Egypt: No time for blame game
Neither the Muslim Brothers nor the military has fought for democracy in the first place. The struggle has been for power. Therefore, the naïve call for the restoration of the democratic rule rings very hollow now. I am not making the case that democracy is not important though. All I want say is that the Egyptian society needs stability with a roadmap for transition.
It is one thing we condemn the violence and another thing to support the restoration of what once was. After months of sever polarization within Egypt, the country deserves a profound and meticulous scheme to rise from the ashes. Some American politicians and senators are urging the Obama administration to cut off aid to Egypt because of the “coup.” I still do not see how this immature call would stabilize the situation in a divided Egypt. Needless to say, that the Americans have been playing a negative role. The visit of two prominent Senators — Lindsay Graham and John McCain — created an impression that there is a powerful bloc in America supporting the Muslim Brotherhood.
And yet, the deadly crackdown narrowed Obama’s room of maneuverability.
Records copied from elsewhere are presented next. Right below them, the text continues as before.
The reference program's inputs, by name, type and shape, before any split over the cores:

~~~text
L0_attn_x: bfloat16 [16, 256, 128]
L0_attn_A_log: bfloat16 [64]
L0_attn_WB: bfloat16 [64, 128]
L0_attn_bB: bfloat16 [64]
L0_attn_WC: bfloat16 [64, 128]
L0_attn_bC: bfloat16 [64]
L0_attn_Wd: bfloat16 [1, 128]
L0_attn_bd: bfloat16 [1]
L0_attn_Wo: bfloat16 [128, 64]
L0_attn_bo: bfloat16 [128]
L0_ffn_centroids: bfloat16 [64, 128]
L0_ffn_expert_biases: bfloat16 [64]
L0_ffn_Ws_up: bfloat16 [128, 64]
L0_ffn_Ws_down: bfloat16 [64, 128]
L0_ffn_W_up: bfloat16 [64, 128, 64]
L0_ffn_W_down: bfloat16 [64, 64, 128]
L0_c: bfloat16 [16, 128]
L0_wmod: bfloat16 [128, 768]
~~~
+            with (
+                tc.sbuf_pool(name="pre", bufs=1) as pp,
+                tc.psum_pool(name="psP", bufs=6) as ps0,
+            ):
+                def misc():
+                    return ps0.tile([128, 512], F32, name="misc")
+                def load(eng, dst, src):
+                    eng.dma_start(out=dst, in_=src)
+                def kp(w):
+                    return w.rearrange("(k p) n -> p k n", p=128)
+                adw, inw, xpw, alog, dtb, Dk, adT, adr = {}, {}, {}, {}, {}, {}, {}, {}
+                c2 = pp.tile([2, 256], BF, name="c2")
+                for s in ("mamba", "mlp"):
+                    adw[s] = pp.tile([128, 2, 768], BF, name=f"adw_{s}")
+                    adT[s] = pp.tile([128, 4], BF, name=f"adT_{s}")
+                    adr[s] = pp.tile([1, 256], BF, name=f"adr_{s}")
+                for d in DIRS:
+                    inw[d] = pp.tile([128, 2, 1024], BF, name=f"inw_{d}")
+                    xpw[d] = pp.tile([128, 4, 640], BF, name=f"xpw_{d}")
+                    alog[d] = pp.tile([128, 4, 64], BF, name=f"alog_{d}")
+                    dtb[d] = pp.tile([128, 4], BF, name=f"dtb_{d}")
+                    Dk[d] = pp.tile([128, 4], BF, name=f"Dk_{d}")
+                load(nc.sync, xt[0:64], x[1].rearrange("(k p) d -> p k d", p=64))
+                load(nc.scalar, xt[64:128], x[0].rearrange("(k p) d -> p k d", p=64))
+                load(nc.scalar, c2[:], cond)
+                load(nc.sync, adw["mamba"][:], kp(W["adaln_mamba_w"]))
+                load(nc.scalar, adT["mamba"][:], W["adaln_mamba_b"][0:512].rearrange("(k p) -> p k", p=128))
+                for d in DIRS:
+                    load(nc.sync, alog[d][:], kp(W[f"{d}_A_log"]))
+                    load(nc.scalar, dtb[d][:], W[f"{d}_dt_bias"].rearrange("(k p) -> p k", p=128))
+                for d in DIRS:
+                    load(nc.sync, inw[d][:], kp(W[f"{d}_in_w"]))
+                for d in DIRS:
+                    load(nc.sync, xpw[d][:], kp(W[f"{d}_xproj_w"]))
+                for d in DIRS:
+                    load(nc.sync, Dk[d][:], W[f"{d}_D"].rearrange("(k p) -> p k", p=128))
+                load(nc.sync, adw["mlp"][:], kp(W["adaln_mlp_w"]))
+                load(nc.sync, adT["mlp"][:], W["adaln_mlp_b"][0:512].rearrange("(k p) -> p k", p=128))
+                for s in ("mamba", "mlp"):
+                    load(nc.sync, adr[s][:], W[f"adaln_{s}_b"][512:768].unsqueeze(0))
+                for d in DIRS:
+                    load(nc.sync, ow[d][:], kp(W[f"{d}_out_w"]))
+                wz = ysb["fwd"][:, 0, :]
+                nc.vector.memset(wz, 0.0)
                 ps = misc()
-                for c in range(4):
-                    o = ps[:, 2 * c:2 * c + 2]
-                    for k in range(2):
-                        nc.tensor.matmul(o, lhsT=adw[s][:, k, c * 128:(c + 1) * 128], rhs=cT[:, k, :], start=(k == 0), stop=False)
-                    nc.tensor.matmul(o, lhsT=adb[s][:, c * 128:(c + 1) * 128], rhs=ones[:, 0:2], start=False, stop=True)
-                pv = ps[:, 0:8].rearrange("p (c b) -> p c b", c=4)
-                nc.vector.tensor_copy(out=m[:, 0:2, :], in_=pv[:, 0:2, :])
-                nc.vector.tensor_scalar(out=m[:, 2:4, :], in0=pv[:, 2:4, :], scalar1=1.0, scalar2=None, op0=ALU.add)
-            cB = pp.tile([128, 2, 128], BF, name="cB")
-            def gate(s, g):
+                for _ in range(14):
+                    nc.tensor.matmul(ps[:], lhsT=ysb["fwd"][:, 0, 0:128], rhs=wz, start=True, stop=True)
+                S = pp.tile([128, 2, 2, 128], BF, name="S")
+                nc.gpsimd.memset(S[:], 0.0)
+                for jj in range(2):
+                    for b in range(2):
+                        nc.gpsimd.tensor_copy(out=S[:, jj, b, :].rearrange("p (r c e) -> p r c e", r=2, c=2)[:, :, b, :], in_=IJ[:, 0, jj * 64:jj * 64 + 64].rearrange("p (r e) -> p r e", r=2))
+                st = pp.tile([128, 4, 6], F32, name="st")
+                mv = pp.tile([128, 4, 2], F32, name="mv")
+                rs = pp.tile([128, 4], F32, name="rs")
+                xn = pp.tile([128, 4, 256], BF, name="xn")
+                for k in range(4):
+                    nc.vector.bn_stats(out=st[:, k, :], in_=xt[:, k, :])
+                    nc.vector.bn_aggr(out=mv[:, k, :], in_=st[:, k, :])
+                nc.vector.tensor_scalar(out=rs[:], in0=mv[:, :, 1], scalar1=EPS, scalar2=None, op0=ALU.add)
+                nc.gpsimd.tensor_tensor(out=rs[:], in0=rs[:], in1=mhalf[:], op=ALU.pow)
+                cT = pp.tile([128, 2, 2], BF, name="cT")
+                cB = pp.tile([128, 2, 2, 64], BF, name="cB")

A bloc of both conservative and liberals in the United States has put pressure on President Obama to stand up to the generals who stifled democracy in a country that was on transition. But on the other hand, the Israelis and the moderate Arab axis has urged Obama to turn a blind eye to the generals, who are seen as waging a proxy war against Islamists’ threat.
There are those who think that Islamists would come to terms with reality if they feel that the international community has turned it back on them. However, the wide international condemnation has in fact boosted their morals and for this reason Islamists may keep on defying the military. But a country that is consumed by civil strife may become a dysfunctional ally for any of the players who have a stake in Egypt.
The regional polarization on the issue further complicates the Egyptian tumultuous situation. What has transpired over the course of the current Egyptian crisis is that the battle is not over democracy. In other words, the divide is not between forces favoring democracy and forces opposing democracies. All regional players see the Egyptian crisis from the perspective of what best serve their national interests.
Apart from the regional calculations, I believe that the United States still can influence events in Egypt. And instead of debating who is right and who is wrong, the American administration as well as the international community should be looking for ways to defuse the volatile standoff in the country. This entails a more assertive American foreign policy instead of this wishy-washy and confused foreign policy.
To be sure, democracy is the only solution for the region in the long run. Since 2003, the region has experienced a surge in the politics of identity. Therefore, it is hard to avoid the conclusion that the nation-state as it is now in the Arab world is dysfunctional. Sub-identities and sectarian affiliations come before the national identity in key countries. It follows that only democracy, the rules of law and pluralism can keep these countries intact.
A while ago, it was fashionable to say that autocracy was behind the underdevelopment and the pervasive corruption in much of the Arab countries. For this reasons, the youth throughout the region threw their weight behind the Arab uprisings and democratic transitions. Sadly, some began reconsidering the link between democracy and progress. To an increasing number of people, the Arab Spring has yet to bring about prosperity and freedom void of disorder and instability. It is obvious that the transitions to democracy in this part of the world can be more perilous than elsewhere due to the importance of sub-identities and the entrenched nature of tribal and sectarian affiliations.